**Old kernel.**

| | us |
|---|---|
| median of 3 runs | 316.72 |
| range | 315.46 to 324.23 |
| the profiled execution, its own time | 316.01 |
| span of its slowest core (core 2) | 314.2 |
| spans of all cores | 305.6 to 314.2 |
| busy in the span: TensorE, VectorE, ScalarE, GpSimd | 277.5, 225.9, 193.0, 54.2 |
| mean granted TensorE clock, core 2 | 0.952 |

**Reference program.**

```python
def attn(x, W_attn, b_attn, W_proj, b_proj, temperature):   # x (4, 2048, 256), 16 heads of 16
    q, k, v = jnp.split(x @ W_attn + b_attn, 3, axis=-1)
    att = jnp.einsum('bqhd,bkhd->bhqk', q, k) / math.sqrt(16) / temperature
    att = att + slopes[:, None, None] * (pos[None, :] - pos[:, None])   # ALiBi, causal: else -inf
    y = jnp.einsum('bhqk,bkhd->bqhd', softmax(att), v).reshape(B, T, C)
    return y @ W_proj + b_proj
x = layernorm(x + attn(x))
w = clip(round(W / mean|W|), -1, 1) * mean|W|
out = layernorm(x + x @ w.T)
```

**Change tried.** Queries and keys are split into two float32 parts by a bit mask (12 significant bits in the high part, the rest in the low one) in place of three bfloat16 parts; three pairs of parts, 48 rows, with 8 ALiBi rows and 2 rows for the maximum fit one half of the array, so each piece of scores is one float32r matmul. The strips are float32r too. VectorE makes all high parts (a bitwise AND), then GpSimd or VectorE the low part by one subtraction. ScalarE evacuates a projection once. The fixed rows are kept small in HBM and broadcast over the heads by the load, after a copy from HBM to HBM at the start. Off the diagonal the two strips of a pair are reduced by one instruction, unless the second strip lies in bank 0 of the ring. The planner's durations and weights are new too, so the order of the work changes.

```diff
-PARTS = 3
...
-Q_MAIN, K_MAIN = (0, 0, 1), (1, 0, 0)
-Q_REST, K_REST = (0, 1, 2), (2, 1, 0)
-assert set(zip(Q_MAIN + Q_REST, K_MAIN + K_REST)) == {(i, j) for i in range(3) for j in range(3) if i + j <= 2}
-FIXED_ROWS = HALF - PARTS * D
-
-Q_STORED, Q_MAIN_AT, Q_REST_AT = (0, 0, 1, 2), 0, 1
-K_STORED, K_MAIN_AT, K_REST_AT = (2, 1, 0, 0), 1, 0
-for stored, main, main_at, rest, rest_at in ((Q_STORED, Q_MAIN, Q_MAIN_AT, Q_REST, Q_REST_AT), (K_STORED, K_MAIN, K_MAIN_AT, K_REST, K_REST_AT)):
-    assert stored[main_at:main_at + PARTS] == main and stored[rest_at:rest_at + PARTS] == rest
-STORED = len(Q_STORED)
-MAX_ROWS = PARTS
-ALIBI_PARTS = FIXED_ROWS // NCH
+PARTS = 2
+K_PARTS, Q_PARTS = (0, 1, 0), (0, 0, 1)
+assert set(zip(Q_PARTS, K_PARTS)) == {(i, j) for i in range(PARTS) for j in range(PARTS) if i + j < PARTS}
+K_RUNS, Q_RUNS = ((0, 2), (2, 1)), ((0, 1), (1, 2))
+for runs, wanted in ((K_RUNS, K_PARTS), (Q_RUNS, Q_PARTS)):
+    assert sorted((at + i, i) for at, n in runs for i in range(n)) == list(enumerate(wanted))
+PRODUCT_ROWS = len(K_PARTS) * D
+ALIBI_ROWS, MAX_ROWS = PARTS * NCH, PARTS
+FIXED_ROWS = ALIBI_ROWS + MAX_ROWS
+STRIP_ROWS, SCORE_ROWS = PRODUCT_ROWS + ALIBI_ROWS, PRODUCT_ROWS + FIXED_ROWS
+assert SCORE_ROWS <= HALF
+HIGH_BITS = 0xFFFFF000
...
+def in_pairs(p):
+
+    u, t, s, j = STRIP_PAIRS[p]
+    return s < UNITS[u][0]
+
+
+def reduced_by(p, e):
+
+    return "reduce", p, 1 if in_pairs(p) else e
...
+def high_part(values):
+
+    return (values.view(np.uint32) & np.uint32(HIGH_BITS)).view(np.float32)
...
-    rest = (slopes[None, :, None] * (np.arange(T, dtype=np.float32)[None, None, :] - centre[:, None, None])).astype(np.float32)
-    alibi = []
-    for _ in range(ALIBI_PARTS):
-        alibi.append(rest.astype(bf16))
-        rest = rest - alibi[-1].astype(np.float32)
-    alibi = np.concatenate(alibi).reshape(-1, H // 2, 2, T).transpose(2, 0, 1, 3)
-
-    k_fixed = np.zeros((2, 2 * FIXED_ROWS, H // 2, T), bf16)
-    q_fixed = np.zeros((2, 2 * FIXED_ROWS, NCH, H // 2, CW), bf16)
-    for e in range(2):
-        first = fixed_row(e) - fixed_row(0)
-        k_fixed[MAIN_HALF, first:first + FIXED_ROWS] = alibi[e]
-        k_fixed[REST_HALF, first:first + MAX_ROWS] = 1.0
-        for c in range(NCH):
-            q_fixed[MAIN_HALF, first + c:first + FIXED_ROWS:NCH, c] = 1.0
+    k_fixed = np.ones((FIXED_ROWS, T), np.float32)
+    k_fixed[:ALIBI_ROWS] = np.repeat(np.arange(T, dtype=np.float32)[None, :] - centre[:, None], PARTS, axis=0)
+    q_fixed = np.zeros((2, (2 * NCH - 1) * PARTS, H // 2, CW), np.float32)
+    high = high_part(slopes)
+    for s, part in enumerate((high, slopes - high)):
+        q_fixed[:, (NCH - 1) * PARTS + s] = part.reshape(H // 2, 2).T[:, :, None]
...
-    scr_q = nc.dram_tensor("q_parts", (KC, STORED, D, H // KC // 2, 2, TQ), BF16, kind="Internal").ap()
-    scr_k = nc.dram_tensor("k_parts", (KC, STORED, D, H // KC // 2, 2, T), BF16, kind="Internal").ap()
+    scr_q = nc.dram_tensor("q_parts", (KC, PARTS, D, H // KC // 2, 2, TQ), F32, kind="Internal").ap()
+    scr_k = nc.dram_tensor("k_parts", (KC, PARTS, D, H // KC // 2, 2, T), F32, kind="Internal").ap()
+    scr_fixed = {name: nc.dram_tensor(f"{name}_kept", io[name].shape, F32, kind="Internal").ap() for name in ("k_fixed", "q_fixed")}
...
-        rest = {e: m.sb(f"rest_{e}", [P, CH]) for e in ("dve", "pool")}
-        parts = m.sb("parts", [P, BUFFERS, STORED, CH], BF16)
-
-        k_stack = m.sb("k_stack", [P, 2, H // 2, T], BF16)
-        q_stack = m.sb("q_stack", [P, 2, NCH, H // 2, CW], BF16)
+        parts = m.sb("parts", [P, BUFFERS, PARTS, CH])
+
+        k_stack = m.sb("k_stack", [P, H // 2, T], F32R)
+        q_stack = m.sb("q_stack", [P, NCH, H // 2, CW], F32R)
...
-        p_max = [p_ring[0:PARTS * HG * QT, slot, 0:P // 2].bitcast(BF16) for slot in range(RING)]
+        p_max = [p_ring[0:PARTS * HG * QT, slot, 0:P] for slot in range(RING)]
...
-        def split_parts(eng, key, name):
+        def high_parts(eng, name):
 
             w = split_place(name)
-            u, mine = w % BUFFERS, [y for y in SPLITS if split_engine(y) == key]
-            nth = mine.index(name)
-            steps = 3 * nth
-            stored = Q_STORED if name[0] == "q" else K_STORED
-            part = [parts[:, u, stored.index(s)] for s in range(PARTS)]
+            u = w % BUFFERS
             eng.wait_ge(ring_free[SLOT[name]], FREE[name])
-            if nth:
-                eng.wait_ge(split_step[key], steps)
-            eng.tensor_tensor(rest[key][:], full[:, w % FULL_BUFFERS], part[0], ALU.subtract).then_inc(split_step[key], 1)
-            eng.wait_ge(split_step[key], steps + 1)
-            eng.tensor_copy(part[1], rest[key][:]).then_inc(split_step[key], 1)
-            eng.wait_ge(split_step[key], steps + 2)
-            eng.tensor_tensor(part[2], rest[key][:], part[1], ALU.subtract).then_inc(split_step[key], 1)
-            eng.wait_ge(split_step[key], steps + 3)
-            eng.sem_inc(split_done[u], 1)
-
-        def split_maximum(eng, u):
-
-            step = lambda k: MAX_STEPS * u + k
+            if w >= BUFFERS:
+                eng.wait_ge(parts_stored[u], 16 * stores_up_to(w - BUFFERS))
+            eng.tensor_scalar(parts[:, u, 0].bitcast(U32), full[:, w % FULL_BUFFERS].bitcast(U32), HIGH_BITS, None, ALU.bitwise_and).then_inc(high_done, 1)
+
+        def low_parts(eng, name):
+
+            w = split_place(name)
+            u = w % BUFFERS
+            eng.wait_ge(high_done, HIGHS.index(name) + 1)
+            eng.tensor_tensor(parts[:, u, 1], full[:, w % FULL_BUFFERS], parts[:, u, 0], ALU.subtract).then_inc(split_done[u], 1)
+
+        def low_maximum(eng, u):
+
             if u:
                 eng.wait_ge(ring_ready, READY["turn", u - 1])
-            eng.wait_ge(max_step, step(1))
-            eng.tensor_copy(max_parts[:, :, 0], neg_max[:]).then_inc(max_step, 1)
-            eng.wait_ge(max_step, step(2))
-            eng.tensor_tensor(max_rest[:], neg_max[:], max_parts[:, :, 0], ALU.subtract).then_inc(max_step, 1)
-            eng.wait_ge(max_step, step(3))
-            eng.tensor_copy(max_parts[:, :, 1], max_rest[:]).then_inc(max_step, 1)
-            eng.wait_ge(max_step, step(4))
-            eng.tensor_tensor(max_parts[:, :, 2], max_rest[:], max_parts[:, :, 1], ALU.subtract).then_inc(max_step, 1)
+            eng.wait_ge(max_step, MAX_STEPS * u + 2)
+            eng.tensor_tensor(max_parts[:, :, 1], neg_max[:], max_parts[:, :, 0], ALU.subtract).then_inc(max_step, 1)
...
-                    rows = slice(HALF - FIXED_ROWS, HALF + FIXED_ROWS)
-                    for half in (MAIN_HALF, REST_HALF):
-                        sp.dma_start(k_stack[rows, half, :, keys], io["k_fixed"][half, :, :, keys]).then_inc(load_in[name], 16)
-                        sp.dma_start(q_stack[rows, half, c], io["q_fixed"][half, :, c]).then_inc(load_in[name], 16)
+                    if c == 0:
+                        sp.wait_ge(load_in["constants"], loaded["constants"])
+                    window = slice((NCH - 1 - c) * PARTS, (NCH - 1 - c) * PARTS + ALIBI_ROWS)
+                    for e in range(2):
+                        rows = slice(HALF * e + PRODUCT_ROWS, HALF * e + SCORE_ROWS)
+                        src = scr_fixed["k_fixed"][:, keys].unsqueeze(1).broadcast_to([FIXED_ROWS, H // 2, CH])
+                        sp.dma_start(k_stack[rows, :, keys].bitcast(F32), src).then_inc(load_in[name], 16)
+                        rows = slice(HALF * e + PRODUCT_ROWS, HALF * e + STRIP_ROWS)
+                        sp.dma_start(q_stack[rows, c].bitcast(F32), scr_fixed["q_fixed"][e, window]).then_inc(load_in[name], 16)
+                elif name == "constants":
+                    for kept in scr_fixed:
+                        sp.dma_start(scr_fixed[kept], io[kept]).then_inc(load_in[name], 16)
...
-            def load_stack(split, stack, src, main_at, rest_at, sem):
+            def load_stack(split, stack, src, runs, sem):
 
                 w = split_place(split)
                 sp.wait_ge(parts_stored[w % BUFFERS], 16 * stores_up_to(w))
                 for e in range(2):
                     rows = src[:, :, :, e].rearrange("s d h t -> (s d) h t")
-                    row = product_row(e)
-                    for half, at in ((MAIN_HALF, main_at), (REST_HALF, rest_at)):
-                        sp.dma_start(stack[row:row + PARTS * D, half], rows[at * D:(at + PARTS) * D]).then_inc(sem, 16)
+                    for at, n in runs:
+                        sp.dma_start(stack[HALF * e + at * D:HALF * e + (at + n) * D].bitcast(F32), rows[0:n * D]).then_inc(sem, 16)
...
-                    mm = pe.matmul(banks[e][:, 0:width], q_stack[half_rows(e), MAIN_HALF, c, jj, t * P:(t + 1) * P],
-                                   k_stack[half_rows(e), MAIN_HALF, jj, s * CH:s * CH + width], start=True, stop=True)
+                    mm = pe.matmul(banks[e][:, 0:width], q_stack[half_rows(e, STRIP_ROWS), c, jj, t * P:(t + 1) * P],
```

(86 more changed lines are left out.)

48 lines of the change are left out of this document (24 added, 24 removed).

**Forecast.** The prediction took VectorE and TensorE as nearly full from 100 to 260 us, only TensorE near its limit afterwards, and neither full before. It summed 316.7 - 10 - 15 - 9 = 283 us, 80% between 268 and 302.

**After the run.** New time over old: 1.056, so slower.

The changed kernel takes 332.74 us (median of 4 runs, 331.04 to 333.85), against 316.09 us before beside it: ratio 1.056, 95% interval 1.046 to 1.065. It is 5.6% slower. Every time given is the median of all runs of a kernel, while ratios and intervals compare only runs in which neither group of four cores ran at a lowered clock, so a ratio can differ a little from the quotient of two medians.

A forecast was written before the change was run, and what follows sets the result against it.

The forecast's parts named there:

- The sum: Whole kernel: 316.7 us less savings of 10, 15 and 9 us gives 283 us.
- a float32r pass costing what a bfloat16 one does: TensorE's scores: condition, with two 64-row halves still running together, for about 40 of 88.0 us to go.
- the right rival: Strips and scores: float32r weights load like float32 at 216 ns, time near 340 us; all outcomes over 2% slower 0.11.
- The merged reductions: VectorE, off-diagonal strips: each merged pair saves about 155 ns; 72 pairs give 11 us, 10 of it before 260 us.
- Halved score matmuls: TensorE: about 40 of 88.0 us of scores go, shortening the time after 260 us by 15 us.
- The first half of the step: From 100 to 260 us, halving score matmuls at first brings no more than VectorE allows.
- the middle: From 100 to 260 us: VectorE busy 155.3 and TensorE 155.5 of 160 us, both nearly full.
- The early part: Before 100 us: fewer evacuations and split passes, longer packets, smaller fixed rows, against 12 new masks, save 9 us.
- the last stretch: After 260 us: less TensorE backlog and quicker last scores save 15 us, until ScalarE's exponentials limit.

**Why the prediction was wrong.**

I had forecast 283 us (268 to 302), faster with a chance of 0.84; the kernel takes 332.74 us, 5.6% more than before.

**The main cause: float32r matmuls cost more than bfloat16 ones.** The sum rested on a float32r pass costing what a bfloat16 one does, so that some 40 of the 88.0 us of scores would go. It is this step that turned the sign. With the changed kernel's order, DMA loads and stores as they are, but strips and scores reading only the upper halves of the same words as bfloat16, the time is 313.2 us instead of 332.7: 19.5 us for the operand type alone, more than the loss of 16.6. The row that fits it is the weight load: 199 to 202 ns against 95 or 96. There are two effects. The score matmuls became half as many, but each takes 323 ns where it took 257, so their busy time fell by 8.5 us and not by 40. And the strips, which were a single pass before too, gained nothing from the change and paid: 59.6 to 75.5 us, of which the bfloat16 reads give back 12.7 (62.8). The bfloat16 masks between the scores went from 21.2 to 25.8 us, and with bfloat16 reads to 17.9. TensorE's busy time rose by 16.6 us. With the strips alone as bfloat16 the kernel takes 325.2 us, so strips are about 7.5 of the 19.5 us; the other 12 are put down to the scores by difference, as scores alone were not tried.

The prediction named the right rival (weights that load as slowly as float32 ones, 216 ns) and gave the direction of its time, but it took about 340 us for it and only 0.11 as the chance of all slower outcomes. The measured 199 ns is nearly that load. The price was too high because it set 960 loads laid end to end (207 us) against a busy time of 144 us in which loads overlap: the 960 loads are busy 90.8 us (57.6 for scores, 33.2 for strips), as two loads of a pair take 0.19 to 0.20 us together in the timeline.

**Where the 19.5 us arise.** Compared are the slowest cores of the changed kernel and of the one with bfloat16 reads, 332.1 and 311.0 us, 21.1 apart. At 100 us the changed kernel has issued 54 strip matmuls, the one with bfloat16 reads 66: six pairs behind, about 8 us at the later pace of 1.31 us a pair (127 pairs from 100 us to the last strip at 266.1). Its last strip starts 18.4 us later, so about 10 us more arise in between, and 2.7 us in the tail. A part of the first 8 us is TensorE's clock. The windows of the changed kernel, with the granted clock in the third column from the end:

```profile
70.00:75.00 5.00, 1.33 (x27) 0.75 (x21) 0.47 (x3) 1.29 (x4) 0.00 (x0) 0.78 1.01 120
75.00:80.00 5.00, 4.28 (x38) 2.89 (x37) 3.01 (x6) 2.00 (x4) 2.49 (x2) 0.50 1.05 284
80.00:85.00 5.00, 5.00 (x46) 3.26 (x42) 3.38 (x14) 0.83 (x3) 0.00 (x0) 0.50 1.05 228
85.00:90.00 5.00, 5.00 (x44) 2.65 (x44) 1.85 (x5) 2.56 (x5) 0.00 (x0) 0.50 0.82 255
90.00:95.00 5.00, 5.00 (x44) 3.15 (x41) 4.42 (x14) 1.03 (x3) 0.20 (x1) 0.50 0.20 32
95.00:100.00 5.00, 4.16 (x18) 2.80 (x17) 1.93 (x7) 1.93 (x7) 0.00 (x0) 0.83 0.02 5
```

== == ==

TASK GOAL ->
Copy all the lines from the data above that hold the word "astype".

SOLUTION BELOW ->
-    rest = (slopes[None, :, None] * (np.arange(T, dtype=np.float32)[None, None, :] - centre[:, None, None])).astype(np.float32)
-        alibi.append(rest.astype(bf16))
-        rest = rest - alibi[-1].astype(np.float32)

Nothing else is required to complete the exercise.